- **Required action**
Lines below starting with the line with "to 2557.35) |" and going on through the line with "- What the closing" must be output exactly; the rest of the records must be left out.

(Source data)
++++++++++
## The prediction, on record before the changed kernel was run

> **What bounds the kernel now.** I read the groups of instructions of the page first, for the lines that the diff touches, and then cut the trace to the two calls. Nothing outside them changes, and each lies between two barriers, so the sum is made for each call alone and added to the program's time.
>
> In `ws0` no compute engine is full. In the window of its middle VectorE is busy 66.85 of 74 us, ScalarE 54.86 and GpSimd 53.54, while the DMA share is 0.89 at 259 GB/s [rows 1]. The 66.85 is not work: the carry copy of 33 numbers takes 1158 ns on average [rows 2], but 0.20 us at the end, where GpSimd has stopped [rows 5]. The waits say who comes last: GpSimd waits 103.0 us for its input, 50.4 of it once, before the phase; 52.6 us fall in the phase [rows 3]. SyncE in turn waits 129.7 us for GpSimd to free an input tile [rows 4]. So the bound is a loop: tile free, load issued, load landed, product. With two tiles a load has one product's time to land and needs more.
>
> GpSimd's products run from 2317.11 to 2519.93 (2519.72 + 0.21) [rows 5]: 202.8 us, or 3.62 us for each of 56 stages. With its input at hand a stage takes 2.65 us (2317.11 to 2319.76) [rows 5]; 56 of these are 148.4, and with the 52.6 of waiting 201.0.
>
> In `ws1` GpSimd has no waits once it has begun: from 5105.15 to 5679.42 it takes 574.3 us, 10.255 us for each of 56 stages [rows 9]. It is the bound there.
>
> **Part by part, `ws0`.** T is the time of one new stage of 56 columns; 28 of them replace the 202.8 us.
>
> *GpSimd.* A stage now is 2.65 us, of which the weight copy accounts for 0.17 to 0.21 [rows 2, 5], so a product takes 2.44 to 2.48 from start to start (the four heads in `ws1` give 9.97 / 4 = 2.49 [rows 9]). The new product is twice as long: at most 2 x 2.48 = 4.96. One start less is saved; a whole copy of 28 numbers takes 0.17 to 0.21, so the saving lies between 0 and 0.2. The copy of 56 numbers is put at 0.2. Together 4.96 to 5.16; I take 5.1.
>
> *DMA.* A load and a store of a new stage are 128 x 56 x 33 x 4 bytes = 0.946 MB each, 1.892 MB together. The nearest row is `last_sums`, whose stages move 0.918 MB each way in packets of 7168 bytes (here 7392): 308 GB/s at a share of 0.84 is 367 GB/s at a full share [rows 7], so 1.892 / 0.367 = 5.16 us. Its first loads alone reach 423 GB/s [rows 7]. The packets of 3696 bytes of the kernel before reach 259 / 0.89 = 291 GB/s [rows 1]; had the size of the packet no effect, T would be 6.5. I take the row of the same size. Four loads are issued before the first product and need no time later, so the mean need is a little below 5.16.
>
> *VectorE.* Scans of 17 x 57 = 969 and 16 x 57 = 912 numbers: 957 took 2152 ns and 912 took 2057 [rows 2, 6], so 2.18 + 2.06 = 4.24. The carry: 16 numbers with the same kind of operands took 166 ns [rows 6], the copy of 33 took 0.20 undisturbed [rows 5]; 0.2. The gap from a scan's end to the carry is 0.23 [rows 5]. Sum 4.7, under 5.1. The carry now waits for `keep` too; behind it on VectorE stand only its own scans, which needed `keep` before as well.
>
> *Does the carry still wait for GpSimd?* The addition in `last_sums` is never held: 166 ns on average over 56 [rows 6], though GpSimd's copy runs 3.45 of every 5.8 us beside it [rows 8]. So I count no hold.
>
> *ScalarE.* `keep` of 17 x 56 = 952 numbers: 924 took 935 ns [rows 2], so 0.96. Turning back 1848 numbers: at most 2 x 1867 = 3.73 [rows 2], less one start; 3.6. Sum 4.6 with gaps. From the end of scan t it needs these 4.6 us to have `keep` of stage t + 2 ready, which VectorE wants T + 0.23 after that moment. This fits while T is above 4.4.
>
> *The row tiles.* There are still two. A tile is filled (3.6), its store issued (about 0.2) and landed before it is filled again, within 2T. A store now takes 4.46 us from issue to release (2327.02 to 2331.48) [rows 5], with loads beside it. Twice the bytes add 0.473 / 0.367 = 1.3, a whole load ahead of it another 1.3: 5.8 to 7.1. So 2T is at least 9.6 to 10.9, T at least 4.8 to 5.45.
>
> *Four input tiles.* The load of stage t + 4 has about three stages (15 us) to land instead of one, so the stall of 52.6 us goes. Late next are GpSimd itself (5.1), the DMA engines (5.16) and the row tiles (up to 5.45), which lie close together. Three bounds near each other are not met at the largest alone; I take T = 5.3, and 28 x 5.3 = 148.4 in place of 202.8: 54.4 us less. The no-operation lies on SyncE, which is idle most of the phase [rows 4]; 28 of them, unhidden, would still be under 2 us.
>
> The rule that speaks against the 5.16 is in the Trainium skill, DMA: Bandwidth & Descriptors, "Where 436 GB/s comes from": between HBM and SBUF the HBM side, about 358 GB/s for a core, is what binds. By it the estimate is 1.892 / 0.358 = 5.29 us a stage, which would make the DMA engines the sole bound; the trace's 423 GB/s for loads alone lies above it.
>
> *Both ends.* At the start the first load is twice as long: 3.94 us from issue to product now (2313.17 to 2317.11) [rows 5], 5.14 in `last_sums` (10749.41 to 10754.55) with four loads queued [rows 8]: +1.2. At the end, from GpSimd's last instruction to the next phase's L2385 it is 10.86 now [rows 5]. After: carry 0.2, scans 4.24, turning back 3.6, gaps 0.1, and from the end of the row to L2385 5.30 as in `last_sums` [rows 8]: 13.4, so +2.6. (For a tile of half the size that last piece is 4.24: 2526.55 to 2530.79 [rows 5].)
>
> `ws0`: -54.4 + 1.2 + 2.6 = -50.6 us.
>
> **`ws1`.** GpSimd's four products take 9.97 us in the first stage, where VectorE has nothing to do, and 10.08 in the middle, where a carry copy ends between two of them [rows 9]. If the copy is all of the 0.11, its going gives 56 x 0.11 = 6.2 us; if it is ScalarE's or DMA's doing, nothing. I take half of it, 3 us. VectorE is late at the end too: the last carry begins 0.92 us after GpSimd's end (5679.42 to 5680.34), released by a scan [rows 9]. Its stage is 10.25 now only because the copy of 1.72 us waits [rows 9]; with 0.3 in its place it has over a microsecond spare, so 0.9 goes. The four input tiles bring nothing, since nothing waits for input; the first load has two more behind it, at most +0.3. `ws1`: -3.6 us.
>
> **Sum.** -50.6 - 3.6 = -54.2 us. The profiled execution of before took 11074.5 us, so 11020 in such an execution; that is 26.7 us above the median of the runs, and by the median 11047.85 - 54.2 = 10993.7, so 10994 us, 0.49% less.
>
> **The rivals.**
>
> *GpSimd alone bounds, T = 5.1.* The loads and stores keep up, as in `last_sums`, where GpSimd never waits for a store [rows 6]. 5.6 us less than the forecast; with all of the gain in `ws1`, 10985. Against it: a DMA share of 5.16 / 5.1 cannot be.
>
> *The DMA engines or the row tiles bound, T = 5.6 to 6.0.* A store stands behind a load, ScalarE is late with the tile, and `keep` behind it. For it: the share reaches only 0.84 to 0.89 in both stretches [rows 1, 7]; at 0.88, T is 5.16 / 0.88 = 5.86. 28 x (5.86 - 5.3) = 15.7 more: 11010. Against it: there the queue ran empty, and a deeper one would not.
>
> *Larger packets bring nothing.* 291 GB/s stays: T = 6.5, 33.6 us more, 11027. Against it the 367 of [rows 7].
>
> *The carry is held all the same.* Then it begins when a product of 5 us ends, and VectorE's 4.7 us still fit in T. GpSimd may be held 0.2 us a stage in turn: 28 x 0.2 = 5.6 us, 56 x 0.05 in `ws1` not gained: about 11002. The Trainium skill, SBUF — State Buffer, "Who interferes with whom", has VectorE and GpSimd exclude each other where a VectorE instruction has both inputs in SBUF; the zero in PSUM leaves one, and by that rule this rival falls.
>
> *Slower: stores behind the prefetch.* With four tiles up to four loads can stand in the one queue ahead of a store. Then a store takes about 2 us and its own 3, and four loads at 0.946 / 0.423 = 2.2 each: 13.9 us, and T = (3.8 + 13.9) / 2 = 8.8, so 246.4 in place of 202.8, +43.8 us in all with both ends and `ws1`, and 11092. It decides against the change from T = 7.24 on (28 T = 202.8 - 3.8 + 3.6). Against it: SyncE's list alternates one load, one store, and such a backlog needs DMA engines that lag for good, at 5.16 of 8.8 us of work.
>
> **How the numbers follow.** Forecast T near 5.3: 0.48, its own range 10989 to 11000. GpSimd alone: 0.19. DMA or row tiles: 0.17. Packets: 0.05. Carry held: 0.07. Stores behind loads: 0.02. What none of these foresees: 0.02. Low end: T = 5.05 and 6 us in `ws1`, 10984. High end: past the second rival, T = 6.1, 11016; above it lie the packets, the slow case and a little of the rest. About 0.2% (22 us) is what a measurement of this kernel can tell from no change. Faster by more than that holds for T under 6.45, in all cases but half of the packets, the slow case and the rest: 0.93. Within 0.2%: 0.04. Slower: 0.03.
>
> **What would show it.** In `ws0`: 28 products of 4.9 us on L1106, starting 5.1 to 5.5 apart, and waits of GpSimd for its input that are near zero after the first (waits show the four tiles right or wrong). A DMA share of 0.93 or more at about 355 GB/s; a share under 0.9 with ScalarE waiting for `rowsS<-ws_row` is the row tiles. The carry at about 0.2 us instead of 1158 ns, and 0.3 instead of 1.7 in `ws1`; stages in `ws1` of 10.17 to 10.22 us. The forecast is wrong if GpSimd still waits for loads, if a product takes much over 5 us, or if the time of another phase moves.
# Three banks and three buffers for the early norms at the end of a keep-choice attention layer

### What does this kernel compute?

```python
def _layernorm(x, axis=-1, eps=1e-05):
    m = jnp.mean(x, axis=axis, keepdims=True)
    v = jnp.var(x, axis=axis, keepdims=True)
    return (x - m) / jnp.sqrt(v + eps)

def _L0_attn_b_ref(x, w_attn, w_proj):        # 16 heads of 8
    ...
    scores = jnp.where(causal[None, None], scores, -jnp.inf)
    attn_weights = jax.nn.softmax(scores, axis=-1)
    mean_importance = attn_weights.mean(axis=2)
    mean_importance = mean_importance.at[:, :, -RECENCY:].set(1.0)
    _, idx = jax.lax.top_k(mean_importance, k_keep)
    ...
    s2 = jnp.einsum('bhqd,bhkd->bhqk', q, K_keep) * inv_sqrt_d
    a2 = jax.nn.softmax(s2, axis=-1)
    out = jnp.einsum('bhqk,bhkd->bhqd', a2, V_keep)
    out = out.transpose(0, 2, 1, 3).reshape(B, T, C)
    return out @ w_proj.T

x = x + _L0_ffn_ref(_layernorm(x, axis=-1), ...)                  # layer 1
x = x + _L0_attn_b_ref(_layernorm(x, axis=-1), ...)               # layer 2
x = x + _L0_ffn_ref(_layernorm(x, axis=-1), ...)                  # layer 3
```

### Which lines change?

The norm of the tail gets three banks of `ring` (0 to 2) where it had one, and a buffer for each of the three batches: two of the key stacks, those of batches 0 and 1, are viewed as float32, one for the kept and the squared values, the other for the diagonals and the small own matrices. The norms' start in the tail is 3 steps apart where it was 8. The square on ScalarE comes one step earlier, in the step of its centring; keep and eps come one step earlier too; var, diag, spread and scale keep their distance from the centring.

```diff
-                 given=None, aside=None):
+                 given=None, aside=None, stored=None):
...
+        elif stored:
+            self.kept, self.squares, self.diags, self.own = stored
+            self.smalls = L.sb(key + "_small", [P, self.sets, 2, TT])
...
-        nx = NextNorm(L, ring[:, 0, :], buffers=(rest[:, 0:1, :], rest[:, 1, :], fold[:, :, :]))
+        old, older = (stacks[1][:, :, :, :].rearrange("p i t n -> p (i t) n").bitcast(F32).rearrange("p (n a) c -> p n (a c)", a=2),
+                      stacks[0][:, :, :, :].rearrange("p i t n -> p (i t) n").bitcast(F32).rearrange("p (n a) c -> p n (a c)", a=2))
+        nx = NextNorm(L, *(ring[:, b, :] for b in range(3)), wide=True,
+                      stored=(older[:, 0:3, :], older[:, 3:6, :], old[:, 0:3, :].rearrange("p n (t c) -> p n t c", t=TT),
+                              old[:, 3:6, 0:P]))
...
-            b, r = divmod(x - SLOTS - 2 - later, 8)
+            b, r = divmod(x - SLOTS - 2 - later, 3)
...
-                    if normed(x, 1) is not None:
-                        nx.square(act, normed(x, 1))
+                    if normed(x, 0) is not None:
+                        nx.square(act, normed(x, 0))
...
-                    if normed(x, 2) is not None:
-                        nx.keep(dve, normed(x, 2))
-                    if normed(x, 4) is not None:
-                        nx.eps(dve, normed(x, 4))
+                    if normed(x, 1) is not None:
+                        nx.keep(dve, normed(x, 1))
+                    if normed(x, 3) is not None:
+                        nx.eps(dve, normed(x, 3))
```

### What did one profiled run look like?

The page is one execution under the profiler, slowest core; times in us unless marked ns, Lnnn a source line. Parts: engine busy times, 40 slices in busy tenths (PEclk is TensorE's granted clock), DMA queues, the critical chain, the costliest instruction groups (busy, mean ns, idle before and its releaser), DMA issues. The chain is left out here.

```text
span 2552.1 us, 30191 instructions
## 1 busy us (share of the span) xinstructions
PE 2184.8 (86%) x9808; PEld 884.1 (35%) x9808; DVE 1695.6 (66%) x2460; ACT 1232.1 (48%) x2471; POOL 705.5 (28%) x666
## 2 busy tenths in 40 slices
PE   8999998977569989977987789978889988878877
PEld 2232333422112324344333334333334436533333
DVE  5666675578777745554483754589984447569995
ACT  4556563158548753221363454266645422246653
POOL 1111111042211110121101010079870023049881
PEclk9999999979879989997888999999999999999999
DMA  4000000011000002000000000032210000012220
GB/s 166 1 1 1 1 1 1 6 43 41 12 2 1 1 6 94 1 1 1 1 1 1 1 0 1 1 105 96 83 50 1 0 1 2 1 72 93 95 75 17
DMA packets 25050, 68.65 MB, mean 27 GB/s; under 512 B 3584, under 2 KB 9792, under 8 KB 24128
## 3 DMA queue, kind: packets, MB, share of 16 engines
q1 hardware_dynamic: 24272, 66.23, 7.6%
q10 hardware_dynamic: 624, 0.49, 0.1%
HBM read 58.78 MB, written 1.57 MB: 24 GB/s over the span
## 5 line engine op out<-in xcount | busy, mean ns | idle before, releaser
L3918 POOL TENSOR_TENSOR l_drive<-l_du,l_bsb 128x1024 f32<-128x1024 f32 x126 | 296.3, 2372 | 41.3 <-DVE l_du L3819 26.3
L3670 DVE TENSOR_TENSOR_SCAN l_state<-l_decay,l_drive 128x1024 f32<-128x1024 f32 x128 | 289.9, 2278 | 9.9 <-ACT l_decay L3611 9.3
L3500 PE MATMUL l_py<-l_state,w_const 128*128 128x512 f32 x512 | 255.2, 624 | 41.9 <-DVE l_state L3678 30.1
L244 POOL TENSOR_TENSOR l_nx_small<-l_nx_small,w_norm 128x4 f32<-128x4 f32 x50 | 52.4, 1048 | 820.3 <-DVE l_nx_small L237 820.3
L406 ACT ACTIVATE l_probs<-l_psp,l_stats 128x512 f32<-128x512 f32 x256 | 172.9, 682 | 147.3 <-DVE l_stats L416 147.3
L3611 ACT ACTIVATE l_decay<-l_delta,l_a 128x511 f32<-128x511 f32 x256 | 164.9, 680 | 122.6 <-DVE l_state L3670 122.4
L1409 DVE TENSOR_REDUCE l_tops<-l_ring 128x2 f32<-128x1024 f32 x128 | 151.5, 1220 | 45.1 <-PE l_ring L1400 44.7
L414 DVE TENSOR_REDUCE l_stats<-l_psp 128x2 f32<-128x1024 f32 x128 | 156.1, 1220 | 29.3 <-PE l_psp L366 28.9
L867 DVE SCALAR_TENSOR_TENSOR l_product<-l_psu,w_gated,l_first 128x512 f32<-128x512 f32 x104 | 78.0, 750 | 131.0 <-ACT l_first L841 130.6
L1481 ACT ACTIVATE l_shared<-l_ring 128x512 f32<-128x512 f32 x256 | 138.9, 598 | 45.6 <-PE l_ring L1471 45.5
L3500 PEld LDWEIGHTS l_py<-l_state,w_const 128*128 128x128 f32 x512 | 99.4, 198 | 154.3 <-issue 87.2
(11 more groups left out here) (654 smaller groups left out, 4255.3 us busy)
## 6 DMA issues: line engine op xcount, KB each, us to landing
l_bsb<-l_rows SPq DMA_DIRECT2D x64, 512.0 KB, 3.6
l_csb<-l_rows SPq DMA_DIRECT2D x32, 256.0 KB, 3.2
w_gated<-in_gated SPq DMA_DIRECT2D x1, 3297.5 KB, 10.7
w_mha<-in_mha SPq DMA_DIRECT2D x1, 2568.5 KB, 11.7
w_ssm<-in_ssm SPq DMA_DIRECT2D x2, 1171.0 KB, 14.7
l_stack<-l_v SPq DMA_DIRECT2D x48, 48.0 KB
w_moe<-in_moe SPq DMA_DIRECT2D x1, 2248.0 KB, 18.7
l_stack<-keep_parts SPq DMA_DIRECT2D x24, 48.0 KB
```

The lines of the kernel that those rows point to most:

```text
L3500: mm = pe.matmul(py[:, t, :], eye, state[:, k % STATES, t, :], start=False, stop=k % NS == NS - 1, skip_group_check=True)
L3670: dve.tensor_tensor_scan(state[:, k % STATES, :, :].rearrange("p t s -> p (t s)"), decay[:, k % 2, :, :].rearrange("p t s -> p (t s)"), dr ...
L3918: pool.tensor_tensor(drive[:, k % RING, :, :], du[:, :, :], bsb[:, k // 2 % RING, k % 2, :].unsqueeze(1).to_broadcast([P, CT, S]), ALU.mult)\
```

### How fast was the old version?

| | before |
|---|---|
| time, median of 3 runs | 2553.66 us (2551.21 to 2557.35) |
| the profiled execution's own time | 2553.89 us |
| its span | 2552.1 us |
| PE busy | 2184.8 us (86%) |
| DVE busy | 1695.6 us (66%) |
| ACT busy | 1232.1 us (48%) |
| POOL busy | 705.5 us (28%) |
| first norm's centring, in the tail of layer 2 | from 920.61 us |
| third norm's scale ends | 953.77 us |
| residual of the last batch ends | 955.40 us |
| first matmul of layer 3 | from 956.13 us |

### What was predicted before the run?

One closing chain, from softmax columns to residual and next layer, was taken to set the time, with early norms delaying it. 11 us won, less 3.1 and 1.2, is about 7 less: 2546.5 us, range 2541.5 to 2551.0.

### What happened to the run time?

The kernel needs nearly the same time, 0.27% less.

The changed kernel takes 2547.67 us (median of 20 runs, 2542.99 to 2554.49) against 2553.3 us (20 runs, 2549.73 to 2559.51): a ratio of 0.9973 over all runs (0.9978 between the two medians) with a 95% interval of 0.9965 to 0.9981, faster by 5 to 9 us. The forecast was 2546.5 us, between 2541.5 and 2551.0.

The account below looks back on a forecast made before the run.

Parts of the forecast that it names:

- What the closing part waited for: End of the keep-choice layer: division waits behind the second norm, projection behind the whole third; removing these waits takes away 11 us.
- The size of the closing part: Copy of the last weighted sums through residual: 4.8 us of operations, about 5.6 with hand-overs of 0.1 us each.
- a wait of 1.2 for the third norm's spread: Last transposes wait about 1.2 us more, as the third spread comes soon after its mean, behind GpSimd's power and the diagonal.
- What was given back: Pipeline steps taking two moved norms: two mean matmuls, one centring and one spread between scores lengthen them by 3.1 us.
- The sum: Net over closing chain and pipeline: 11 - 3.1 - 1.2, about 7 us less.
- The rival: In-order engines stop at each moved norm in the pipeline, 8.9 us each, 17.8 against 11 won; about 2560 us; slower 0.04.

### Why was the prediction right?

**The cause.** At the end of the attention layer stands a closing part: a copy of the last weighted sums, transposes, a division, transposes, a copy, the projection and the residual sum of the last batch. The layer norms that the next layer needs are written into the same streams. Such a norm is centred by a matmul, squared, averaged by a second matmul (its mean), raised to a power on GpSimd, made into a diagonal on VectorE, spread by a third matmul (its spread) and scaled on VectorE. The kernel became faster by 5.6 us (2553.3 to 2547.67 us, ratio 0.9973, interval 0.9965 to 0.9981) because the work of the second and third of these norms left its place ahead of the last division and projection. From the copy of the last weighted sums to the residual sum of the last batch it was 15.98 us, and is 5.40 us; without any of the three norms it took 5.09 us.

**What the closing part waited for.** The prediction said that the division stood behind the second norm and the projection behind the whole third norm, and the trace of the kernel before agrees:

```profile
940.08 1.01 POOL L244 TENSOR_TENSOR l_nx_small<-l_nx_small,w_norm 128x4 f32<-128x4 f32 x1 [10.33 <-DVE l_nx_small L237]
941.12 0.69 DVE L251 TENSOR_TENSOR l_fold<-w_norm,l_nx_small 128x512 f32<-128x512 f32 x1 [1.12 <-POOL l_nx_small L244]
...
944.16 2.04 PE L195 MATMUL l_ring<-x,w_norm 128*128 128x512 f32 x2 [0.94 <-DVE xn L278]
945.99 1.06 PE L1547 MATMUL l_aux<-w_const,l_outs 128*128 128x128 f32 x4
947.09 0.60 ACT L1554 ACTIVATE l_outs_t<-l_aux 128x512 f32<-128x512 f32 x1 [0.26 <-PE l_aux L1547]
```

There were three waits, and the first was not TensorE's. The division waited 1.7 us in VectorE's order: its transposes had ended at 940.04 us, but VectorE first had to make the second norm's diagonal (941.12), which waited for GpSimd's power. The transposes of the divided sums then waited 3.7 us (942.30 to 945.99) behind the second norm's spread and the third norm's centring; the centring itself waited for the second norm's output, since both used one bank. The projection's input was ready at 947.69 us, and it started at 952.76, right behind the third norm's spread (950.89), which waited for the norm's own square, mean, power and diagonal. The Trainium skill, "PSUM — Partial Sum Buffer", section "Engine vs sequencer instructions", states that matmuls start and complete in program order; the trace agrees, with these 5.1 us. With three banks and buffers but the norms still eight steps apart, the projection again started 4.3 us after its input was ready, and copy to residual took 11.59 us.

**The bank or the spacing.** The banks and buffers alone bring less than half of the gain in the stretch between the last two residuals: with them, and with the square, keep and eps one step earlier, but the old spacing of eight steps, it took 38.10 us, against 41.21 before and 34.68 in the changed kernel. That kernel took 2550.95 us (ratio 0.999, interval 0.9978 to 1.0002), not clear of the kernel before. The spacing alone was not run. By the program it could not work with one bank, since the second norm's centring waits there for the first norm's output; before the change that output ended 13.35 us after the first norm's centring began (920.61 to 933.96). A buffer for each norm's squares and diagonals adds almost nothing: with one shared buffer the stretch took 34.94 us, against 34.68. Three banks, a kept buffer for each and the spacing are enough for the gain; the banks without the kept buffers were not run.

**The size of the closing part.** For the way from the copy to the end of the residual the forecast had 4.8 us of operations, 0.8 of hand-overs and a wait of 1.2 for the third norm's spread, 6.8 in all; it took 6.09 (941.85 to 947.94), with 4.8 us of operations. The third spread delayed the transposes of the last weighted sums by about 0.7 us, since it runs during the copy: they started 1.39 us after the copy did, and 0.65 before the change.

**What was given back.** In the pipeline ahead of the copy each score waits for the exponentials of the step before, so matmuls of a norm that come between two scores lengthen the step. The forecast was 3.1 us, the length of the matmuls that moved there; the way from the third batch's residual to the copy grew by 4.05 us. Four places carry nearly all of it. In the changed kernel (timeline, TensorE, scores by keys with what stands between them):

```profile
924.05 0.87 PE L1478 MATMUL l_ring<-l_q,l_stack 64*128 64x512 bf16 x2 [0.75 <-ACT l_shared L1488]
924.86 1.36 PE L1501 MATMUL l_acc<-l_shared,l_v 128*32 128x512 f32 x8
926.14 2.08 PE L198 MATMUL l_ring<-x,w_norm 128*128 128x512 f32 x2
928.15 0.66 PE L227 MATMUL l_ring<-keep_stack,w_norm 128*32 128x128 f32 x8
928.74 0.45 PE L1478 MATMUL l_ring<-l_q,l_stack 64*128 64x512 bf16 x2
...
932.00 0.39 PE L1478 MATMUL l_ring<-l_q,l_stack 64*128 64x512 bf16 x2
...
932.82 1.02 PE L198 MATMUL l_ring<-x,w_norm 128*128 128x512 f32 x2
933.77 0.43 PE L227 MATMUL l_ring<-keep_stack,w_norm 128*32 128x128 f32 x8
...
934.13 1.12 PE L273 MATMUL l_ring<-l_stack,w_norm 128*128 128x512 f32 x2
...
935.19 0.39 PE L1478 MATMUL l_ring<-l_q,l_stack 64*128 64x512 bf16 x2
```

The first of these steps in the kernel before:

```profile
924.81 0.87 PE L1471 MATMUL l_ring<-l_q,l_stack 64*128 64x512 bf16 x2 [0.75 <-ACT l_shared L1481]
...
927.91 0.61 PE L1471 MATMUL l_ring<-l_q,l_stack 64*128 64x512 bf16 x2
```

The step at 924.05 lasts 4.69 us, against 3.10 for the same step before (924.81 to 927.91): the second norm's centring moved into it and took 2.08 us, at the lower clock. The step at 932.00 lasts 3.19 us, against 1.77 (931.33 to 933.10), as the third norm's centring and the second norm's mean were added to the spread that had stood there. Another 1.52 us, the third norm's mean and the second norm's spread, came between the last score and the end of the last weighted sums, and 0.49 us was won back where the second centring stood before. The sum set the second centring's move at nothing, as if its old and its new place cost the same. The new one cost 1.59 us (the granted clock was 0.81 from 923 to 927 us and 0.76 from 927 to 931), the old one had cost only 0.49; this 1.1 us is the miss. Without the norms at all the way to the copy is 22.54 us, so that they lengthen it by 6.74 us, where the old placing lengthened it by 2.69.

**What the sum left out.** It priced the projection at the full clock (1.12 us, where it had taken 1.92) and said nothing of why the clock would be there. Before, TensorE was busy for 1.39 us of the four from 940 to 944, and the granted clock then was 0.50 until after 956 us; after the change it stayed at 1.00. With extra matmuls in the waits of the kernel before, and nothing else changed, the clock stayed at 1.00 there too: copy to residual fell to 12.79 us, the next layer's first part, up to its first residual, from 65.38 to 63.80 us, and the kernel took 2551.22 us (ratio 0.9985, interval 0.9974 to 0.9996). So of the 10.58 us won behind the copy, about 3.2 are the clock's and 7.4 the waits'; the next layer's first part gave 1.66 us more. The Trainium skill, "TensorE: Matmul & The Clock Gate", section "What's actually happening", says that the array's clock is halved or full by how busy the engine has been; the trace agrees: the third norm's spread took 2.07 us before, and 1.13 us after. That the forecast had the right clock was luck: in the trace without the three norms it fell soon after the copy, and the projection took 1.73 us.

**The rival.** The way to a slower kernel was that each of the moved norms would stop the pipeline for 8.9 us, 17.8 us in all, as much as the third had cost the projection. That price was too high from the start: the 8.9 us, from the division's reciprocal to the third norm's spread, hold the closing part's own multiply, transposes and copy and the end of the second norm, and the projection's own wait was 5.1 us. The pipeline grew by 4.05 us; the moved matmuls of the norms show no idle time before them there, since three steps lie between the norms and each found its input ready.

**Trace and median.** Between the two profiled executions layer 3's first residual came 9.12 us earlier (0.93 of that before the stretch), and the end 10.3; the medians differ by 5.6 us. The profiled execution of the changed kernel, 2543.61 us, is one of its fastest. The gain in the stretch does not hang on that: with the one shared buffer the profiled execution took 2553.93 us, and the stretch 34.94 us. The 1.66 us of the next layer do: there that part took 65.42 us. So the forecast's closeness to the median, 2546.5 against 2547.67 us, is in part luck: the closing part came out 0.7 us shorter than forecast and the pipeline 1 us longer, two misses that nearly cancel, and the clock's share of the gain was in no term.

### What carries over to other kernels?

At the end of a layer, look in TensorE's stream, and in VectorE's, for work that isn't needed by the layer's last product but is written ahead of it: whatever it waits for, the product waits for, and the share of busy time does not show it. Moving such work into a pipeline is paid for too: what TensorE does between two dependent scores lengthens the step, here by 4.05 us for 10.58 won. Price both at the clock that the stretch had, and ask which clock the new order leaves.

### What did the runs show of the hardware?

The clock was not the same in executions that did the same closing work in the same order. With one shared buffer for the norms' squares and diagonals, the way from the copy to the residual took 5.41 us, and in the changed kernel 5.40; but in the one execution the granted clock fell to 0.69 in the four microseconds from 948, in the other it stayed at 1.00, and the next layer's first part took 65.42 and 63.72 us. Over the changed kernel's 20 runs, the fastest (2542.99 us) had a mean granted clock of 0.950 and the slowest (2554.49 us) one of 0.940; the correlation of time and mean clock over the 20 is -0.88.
++++++++++
- **The answer**
| time, median of 3 runs | 2553.66 us (2551.21 to 2557.35) |
| the profiled execution's own time | 2553.89 us |
| its span | 2552.1 us |
| PE busy | 2184.8 us (86%) |
| DVE busy | 1695.6 us (66%) |
| ACT busy | 1232.1 us (48%) |
| POOL busy | 705.5 us (28%) |
| first norm's centring, in the tail of layer 2 | from 920.61 us |
| third norm's scale ends | 953.77 us |
| residual of the last batch ends | 955.40 us |
| first matmul of layer 3 | from 956.13 us |

### What was predicted before the run?

One closing chain, from softmax columns to residual and next layer, was taken to set the time, with early norms delaying it. 11 us won, less 3.1 and 1.2, is about 7 less: 2546.5 us, range 2541.5 to 2551.0.

### What happened to the run time?

The kernel needs nearly the same time, 0.27% less.

The changed kernel takes 2547.67 us (median of 20 runs, 2542.99 to 2554.49) against 2553.3 us (20 runs, 2549.73 to 2559.51): a ratio of 0.9973 over all runs (0.9978 between the two medians) with a 95% interval of 0.9965 to 0.9981, faster by 5 to 9 us. The forecast was 2546.5 us, between 2541.5 and 2551.0.

The account below looks back on a forecast made before the run.

Parts of the forecast that it names:

- What the closing part waited for: End of the keep-choice layer: division waits behind the second norm, projection behind the whole third; removing these waits takes away 11 us.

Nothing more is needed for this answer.